**RECORD EXCERPTS**
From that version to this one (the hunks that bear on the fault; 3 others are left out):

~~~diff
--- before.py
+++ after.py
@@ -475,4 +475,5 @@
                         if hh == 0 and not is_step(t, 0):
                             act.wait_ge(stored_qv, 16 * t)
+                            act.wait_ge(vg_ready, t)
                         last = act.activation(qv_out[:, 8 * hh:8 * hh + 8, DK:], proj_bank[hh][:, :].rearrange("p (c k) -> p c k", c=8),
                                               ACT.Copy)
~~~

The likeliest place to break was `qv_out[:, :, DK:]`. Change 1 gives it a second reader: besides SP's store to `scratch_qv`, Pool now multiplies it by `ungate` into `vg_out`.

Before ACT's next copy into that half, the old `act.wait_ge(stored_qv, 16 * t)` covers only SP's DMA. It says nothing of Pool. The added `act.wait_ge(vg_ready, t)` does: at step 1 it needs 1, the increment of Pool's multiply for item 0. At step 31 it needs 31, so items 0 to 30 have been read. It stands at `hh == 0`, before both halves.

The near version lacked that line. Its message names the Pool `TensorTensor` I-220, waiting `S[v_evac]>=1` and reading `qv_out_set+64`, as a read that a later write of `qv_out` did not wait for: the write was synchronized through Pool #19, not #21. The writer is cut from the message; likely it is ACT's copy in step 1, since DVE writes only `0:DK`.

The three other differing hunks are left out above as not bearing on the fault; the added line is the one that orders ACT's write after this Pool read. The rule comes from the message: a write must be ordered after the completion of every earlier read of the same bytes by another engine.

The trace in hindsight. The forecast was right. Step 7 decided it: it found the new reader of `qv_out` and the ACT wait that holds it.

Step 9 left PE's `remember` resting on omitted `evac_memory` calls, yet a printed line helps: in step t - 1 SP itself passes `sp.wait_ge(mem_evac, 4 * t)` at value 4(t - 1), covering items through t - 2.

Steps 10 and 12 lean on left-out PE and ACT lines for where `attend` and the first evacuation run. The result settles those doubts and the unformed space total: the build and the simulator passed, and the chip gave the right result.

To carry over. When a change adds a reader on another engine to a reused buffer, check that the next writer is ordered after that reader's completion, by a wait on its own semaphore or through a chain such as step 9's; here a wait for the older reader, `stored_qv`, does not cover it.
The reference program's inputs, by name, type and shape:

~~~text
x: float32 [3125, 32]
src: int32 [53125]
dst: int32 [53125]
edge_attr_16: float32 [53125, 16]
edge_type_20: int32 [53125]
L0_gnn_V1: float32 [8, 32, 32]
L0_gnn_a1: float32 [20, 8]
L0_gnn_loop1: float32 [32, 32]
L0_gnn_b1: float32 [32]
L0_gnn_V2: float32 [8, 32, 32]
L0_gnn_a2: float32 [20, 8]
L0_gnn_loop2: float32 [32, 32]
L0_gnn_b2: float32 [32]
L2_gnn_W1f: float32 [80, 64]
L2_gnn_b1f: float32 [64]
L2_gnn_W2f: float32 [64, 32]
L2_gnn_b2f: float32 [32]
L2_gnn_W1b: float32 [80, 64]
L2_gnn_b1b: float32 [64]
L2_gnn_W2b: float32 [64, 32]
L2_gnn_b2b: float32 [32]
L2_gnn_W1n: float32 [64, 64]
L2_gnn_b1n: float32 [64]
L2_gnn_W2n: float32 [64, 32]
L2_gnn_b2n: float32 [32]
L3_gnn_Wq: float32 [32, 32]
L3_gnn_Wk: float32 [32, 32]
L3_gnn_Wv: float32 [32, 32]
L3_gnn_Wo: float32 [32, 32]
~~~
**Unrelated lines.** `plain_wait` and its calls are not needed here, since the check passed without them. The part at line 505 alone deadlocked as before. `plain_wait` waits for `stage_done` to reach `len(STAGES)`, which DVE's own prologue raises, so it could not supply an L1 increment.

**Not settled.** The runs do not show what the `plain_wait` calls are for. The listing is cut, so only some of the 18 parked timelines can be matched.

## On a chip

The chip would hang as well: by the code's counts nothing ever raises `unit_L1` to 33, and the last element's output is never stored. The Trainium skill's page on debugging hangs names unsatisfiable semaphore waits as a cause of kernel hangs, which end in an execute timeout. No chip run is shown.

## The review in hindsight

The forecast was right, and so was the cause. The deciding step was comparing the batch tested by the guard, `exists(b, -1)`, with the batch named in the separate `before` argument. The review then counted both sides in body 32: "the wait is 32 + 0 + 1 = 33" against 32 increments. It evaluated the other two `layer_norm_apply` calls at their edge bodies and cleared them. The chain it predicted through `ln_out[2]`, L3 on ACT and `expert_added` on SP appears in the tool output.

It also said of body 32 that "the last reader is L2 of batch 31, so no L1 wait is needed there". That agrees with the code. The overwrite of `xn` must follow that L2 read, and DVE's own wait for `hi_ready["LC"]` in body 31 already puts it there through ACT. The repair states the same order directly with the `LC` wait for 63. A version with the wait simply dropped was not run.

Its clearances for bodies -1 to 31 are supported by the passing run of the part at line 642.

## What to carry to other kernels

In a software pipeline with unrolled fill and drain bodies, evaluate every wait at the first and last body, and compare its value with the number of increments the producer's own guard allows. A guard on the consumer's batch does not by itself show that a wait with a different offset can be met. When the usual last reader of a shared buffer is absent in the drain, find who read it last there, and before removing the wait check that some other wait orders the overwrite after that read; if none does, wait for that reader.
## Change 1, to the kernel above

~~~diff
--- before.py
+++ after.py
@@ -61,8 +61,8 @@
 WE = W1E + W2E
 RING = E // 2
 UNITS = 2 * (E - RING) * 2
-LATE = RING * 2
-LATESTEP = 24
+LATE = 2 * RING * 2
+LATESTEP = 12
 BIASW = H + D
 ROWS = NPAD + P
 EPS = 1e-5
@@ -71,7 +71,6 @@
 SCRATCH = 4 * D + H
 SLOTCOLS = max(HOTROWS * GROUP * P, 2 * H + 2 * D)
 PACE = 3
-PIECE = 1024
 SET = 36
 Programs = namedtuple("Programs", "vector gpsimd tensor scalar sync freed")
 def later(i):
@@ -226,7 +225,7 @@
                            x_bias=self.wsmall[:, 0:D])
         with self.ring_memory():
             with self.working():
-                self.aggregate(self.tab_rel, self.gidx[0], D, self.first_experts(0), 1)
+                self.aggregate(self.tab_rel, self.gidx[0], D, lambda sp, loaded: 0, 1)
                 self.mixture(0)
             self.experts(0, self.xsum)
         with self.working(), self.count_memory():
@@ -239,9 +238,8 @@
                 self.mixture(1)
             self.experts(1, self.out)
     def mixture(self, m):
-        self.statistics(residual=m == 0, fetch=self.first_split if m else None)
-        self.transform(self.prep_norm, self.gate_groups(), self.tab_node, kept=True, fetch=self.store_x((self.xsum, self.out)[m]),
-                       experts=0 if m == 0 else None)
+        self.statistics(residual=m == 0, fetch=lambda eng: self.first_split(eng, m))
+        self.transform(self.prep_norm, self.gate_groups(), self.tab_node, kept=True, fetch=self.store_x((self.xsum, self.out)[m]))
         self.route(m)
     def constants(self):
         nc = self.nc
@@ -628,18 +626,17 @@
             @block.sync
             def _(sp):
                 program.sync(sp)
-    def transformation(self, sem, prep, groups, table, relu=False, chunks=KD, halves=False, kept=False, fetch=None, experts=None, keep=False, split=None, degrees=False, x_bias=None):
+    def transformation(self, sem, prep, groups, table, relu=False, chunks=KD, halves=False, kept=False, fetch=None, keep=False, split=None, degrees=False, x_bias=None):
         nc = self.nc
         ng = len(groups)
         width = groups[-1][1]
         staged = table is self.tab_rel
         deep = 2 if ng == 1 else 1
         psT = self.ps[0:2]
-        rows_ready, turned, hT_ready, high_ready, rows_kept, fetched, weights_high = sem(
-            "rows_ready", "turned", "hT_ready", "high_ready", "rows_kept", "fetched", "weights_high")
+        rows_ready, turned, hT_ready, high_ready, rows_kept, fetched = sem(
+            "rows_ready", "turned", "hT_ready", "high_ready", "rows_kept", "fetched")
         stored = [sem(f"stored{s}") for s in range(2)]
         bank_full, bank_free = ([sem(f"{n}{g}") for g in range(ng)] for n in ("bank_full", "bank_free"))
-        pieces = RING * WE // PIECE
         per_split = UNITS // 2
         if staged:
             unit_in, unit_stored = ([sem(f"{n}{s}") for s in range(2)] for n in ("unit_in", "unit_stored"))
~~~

**PROMPT**
Lines after the one containing "Before ACT's next" are not part of the task. Output the entries exactly from their first line through that one.

**SOLUTION TO THIS TASK**
From that version to this one (the hunks that bear on the fault; 3 others are left out):

~~~diff
--- before.py
+++ after.py
@@ -475,4 +475,5 @@
                         if hh == 0 and not is_step(t, 0):
                             act.wait_ge(stored_qv, 16 * t)
+                            act.wait_ge(vg_ready, t)
                         last = act.activation(qv_out[:, 8 * hh:8 * hh + 8, DK:], proj_bank[hh][:, :].rearrange("p (c k) -> p c k", c=8),
                                               ACT.Copy)
~~~

The likeliest place to break was `qv_out[:, :, DK:]`. Change 1 gives it a second reader: besides SP's store to `scratch_qv`, Pool now multiplies it by `ungate` into `vg_out`.

Before ACT's next copy into that half, the old `act.wait_ge(stored_qv, 16 * t)` covers only SP's DMA. It says nothing of Pool. The added `act.wait_ge(vg_ready, t)` does: at step 1 it needs 1, the increment of Pool's multiply for item 0. At step 31 it needs 31, so items 0 to 30 have been read. It stands at `hh == 0`, before both halves.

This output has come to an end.